15 Things You Should Do Today to Prepare for a Pandemic Flu
For the past few years people have been telling us that it's not a matter of "if" a pandemic occurs, but a matter of "when."
Well, a pandemic may be upon us in the form of swine flu. Or it may not. Either way, it's a good time to review your emergency preparedness.
There's no reason for alarm, but having previously worked on pandemic planning, I know that you'll save time and money by preparing now, instead of waiting until there is an emergency.
Here are 15 things you should do right now to prepare yourself.
1. Get Extra Cash
I know I should have some emergency cash somewhere in my house. I used to have $200 hidden in a jar, but somehow I kept needing it for an "I don't have time to stop at the ATM" emergency.
If you don't have at least a little extra cash available, swing by the ATM today.
2. Hoard Soap
The best way to protect against the flu is to wash your hands. You can't do this without soap. Alcohol-based hand wash (like Purell) also works -- just make sure it's at least 60% alcohol.
3. Buy Water
I hate bottled water. It's terrible for the environment. But let's face it: without water we can't survive. Buy a few gallons of water to store in case of an emergency.
4. Purchase Dried Grains
If your shelves are looking scarce, go buy a few packages of pasta or rice.
5. Procure Non-Perishable Proteins
Dried beans are amazing. They keep forever, are tasty, and are immensely cheaper than canned beans. Peanut butter is another favorite protein.
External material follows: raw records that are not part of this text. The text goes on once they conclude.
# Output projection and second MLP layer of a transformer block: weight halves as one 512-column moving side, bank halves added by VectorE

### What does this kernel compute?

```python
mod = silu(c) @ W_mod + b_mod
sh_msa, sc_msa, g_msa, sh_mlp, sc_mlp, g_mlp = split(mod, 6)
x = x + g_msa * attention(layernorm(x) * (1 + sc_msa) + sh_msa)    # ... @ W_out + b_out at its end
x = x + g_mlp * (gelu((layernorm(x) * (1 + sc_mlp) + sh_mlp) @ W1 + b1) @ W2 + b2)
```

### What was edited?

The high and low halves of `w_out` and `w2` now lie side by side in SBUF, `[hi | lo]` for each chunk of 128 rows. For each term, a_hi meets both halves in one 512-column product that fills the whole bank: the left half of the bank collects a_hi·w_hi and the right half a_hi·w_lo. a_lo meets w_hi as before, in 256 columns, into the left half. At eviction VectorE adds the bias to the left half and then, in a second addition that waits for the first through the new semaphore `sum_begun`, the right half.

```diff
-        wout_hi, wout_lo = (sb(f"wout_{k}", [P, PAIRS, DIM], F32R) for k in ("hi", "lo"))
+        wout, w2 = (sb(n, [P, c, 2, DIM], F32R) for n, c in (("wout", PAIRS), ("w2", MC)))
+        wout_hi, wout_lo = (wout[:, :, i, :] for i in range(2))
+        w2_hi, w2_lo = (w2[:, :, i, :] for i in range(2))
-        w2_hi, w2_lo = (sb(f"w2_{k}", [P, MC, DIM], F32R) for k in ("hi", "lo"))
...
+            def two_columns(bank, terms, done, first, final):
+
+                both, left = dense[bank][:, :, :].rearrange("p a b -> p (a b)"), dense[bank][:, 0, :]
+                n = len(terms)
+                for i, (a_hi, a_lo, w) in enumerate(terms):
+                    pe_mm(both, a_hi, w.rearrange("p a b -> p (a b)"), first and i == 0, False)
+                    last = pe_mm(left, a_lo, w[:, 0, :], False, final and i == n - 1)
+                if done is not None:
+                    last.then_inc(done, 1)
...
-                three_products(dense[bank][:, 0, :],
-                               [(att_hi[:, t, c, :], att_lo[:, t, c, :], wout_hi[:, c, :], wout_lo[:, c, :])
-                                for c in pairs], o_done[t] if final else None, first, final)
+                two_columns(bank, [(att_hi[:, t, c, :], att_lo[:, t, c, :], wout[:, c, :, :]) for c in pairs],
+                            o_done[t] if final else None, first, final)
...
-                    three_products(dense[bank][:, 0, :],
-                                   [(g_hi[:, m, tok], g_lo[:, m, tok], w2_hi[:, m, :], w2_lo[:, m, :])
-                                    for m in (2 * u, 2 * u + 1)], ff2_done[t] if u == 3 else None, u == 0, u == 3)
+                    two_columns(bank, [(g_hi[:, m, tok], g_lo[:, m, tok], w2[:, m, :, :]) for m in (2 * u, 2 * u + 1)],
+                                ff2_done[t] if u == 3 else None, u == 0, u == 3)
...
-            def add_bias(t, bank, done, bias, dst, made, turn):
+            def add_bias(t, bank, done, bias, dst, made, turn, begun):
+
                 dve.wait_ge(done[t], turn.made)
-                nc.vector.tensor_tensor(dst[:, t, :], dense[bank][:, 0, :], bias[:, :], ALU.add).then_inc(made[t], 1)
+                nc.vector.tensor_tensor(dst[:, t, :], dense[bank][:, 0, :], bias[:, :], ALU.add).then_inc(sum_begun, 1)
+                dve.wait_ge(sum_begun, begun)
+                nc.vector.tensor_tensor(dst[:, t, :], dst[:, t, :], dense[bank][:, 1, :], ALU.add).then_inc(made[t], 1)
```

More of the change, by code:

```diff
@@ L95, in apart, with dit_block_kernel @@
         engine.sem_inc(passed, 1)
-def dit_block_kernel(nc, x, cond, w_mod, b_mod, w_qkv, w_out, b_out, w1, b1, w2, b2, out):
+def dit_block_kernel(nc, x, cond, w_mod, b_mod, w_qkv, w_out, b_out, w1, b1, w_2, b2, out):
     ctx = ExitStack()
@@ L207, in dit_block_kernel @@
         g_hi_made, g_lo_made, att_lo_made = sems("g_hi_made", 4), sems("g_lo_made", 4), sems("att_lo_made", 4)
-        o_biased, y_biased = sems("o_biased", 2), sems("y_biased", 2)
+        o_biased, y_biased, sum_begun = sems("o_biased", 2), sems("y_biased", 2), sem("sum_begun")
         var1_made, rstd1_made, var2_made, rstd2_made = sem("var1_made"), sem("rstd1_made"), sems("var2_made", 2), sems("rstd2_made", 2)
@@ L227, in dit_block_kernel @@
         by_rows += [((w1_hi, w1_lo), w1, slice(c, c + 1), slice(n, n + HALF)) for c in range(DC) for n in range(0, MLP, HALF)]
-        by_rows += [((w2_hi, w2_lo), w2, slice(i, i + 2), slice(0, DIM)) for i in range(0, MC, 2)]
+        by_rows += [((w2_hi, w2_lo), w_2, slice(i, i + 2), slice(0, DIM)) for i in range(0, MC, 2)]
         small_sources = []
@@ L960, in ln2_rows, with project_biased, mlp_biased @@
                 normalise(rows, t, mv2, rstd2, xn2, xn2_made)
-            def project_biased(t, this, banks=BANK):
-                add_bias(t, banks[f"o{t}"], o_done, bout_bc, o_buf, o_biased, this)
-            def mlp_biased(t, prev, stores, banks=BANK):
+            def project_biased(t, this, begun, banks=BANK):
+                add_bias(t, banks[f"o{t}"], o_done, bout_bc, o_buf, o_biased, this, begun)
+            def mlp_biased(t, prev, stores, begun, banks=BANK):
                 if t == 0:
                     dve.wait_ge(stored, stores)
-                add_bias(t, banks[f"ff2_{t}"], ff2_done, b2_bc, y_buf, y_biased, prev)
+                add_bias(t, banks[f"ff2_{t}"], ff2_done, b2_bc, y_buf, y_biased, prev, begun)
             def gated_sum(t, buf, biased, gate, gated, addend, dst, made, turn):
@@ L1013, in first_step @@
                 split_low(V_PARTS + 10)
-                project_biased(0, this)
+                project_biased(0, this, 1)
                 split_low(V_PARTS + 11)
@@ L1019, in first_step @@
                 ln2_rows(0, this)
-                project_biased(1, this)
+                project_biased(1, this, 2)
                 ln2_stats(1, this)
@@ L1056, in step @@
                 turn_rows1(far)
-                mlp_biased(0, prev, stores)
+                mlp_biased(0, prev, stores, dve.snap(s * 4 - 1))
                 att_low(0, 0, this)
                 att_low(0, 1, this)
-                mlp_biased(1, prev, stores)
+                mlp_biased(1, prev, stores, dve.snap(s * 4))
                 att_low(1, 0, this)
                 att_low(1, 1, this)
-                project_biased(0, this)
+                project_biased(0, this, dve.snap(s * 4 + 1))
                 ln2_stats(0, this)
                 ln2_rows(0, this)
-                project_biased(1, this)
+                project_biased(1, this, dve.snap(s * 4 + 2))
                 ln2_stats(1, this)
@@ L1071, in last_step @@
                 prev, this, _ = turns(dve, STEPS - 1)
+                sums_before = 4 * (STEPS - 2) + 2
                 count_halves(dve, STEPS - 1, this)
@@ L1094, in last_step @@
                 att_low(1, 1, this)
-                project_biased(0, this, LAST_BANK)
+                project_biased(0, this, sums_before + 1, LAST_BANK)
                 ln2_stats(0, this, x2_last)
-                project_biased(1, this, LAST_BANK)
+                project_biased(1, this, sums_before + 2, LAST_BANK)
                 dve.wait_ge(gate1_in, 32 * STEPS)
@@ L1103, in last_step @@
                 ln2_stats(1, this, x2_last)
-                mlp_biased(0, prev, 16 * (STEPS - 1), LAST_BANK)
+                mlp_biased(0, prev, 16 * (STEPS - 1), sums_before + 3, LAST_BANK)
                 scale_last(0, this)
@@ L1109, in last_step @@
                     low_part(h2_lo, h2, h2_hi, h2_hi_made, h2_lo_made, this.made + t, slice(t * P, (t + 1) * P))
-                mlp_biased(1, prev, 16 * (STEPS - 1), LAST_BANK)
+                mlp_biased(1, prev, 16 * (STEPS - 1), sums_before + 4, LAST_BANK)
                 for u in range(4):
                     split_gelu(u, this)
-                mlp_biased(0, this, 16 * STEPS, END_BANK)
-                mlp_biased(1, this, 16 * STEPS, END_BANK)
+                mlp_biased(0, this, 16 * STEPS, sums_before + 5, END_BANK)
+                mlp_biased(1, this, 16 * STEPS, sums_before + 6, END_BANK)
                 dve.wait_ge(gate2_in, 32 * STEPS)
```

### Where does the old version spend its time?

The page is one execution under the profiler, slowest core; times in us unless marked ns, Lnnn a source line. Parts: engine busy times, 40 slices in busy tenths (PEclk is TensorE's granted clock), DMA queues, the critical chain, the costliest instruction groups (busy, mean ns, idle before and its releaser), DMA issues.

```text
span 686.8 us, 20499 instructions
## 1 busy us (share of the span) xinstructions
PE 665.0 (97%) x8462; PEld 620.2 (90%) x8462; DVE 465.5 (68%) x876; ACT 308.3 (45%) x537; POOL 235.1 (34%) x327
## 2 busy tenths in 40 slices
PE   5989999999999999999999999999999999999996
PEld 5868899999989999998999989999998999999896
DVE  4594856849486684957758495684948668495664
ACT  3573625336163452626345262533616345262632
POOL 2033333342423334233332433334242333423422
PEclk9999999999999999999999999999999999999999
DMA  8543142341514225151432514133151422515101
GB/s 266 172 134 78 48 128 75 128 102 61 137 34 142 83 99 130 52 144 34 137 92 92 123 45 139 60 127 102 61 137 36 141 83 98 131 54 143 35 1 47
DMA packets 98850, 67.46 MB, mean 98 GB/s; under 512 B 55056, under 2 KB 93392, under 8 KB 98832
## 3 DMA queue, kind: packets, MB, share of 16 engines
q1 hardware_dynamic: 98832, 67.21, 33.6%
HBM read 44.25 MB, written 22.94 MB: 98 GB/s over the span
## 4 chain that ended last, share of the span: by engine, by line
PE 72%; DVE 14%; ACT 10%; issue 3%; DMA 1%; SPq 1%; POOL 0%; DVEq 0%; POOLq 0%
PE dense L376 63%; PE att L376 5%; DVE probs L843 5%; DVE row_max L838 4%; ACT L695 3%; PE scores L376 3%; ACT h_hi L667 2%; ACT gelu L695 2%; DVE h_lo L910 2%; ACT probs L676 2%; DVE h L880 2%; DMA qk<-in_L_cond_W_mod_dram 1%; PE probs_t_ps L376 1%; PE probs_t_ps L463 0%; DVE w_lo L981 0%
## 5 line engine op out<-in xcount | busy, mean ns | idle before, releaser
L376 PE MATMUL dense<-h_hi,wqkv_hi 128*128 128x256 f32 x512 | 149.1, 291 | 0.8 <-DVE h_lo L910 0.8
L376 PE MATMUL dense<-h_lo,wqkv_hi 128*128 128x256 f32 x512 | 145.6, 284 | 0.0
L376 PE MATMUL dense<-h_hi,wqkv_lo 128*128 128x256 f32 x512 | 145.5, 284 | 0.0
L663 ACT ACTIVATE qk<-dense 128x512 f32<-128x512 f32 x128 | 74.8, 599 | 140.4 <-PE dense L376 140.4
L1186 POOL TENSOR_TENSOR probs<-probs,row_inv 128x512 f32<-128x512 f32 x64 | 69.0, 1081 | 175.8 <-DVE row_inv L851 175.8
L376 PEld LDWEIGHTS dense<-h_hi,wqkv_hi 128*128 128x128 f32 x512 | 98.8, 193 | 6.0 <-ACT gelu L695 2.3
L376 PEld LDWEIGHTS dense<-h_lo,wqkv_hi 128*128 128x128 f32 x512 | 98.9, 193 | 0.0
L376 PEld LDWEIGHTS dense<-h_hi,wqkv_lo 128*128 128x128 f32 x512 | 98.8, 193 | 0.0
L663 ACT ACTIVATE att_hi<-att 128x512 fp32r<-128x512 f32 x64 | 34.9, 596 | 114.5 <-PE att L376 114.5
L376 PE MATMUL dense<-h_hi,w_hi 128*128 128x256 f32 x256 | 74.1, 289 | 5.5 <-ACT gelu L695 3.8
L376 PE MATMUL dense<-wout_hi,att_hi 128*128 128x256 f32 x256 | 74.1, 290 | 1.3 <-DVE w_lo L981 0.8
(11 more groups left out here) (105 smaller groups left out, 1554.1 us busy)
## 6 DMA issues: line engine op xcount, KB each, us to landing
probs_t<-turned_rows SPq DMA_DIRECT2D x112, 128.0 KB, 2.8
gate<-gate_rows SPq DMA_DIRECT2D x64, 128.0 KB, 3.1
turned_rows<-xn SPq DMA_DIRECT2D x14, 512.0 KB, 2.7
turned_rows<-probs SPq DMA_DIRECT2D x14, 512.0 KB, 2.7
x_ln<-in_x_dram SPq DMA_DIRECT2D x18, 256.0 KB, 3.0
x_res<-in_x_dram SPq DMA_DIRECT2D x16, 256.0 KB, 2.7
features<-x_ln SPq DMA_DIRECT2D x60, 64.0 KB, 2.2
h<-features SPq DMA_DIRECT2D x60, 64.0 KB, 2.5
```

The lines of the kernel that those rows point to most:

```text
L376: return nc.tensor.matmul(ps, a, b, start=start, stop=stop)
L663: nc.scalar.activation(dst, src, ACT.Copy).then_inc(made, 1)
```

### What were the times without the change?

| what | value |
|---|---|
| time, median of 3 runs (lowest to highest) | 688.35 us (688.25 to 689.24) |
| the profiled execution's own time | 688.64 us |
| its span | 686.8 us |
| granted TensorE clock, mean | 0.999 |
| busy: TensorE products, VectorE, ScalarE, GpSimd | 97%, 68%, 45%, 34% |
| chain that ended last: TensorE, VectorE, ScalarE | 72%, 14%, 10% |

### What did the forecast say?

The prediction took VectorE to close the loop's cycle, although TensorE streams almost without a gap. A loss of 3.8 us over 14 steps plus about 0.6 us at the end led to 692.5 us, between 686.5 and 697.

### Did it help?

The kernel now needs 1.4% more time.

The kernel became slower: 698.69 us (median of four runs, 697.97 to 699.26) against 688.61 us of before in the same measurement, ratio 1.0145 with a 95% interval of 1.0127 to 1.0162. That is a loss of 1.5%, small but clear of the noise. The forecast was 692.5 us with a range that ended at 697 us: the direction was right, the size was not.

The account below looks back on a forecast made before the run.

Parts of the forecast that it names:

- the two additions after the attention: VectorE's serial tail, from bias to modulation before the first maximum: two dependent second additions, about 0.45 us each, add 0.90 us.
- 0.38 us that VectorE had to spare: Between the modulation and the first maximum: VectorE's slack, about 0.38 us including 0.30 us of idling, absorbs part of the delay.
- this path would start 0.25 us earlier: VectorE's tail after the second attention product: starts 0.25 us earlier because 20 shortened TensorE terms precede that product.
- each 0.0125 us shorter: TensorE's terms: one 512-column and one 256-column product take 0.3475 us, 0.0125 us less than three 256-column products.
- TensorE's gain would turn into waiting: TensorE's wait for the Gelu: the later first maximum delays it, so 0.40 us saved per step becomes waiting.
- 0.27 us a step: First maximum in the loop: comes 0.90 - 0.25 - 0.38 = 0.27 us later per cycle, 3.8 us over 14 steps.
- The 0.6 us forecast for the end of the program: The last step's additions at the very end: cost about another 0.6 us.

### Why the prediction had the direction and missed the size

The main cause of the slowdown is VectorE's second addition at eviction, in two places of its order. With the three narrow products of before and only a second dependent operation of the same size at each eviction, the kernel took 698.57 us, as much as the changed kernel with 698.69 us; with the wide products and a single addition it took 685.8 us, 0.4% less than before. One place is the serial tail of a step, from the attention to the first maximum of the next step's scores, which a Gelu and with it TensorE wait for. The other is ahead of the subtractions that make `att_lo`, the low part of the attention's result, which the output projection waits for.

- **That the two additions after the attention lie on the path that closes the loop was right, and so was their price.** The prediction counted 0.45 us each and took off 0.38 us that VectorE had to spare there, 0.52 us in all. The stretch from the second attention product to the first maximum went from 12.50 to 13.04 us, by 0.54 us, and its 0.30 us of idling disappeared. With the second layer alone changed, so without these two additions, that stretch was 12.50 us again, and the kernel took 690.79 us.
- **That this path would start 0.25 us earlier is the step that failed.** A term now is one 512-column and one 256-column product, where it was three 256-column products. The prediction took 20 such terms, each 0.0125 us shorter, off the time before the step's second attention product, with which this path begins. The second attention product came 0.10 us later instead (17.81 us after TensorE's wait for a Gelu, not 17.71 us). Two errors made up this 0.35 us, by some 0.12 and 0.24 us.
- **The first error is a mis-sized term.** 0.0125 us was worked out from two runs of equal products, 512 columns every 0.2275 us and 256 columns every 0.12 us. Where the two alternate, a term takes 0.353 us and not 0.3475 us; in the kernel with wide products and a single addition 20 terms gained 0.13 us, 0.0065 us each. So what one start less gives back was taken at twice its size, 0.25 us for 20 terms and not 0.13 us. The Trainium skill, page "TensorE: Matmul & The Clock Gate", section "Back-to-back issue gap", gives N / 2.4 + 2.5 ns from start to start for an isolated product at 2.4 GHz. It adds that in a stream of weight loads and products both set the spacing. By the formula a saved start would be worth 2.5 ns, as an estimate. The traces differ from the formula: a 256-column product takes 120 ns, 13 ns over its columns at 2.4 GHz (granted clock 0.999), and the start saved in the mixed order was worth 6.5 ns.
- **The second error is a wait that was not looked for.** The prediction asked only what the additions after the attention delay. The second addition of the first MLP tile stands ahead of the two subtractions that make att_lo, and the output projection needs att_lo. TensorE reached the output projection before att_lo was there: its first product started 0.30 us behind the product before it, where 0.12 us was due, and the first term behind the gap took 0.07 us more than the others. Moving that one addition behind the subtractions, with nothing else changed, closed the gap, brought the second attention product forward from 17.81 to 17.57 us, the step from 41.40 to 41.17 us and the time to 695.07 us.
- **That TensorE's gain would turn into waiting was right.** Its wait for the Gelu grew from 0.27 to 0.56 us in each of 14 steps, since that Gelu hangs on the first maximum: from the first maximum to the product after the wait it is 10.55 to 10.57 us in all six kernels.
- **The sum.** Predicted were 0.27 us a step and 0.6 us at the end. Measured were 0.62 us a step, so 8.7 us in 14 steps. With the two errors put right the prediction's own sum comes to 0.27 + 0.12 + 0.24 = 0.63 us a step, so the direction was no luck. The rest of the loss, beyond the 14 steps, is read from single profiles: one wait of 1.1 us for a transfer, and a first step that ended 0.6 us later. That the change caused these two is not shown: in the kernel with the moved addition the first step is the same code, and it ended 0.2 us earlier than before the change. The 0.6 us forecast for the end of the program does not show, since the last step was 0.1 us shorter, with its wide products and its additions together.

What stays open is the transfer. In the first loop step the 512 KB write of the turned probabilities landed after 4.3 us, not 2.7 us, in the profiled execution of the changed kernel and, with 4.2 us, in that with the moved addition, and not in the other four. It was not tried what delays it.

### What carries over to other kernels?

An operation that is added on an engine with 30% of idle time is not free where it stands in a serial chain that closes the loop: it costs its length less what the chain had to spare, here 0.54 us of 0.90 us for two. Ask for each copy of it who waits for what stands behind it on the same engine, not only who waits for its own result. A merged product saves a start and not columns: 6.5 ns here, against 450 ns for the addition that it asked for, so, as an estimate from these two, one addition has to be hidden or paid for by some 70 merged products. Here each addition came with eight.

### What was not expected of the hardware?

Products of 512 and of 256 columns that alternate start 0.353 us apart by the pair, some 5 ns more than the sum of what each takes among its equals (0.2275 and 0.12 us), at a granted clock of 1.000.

Unless you want to be sitting in your house eating plain rice during an emergency, now is the time to buy a few other staples.
6. Stock up on Canned Fruits and Veggies
Would storing a few cans a peaches and green beans in your cabinet be so difficult? Canned fruits and veggies may not taste the best. But, they're cheap and they keep.
7. Check Your First Aid Kit
Do you have the basics in your first aid kit? A thermometer and acetaminophen or ibuprofen are probably the two most essential items for the flu. Here's the Red Cross' First Aid Kit Checklist. Or you can buy a pre-assembled first aid kit for about $15.
8. Find Your Flashlight
Chances are you have a flashlight, but it's tucked away in the darkest cupboard in your basement. Find it and check the batteries.
9. Test Your Portable Radio
Neither your iPod nor Pandora will help you if you don't have electricity and you need to get the latest news. You will need a portable radio with working batteries.
10. Make an Emergency Contact List (on Paper)
Again, if there is no electricity your cell phone battery will only last so long. Now is the time to get your emergency contact numbers off of your phone and write them on paper.
11. Stash Away Extra Prescriptions
If you, your pet, or anyone in your family is on a prescription medication, make sure you have 1-3 months extra supplies.
12. Consider Buying N-95 Masks
About 3 years ago my dad bought me a few packages of N-95 masks. His good friend who is a doctor told him that if there was ever a pandemic these things would be gone from the shelves in a heartbeat. At the time I sort of laughed at my dad. But guess what -- I still have those masks.
This may being going a little too far, but buying a few N-95 masks is worth thinking about. They are relatively cheap considering the mental comfort they may give you.
Also note -- studies have shown they much more effective when placed on a sick person than on yourself.
13. Know Your Work/School's Emergency and/or Pandemic Plan
What is your work or school's plan in case of an emergency or pandemic? Will you be expected to work remotely? Will classes be canceled? Most large companies and schools have their emergency plans online -- take a look.
14. Understand Basic Prevention
To keep from getting sick practice prevention methods endorsed by the CDC:
- Stay away from others who are sick.
- Stay home if you're sick.
- Cover your mouth when you cough.
- Wash your hands.
- Don't touch your face, nose, eyes.
- Be healthy; that is get enough sleep, drink water, eat well, and exercise.
15. Do Further Research
Take 20 minutes today to glance through some emergency preparedness websites. Even if you don't stockpile 3 weeks worth of food like they say, it's still a good idea to know what the recommendations are. Ready.gov is a pretty solid site. And as a Minnesota resident I'm proud to say that MN's site CodeReady is another top site that's applicable for people living throughout the U.S.
Honestly, I've never been one for preparedness hype. And so far there has been no reason to panic. But the current pandemic possibility is a good reason to review your needs and your preparedness level. By doing so, you'll save yourself time, money, and anxiety in the long run.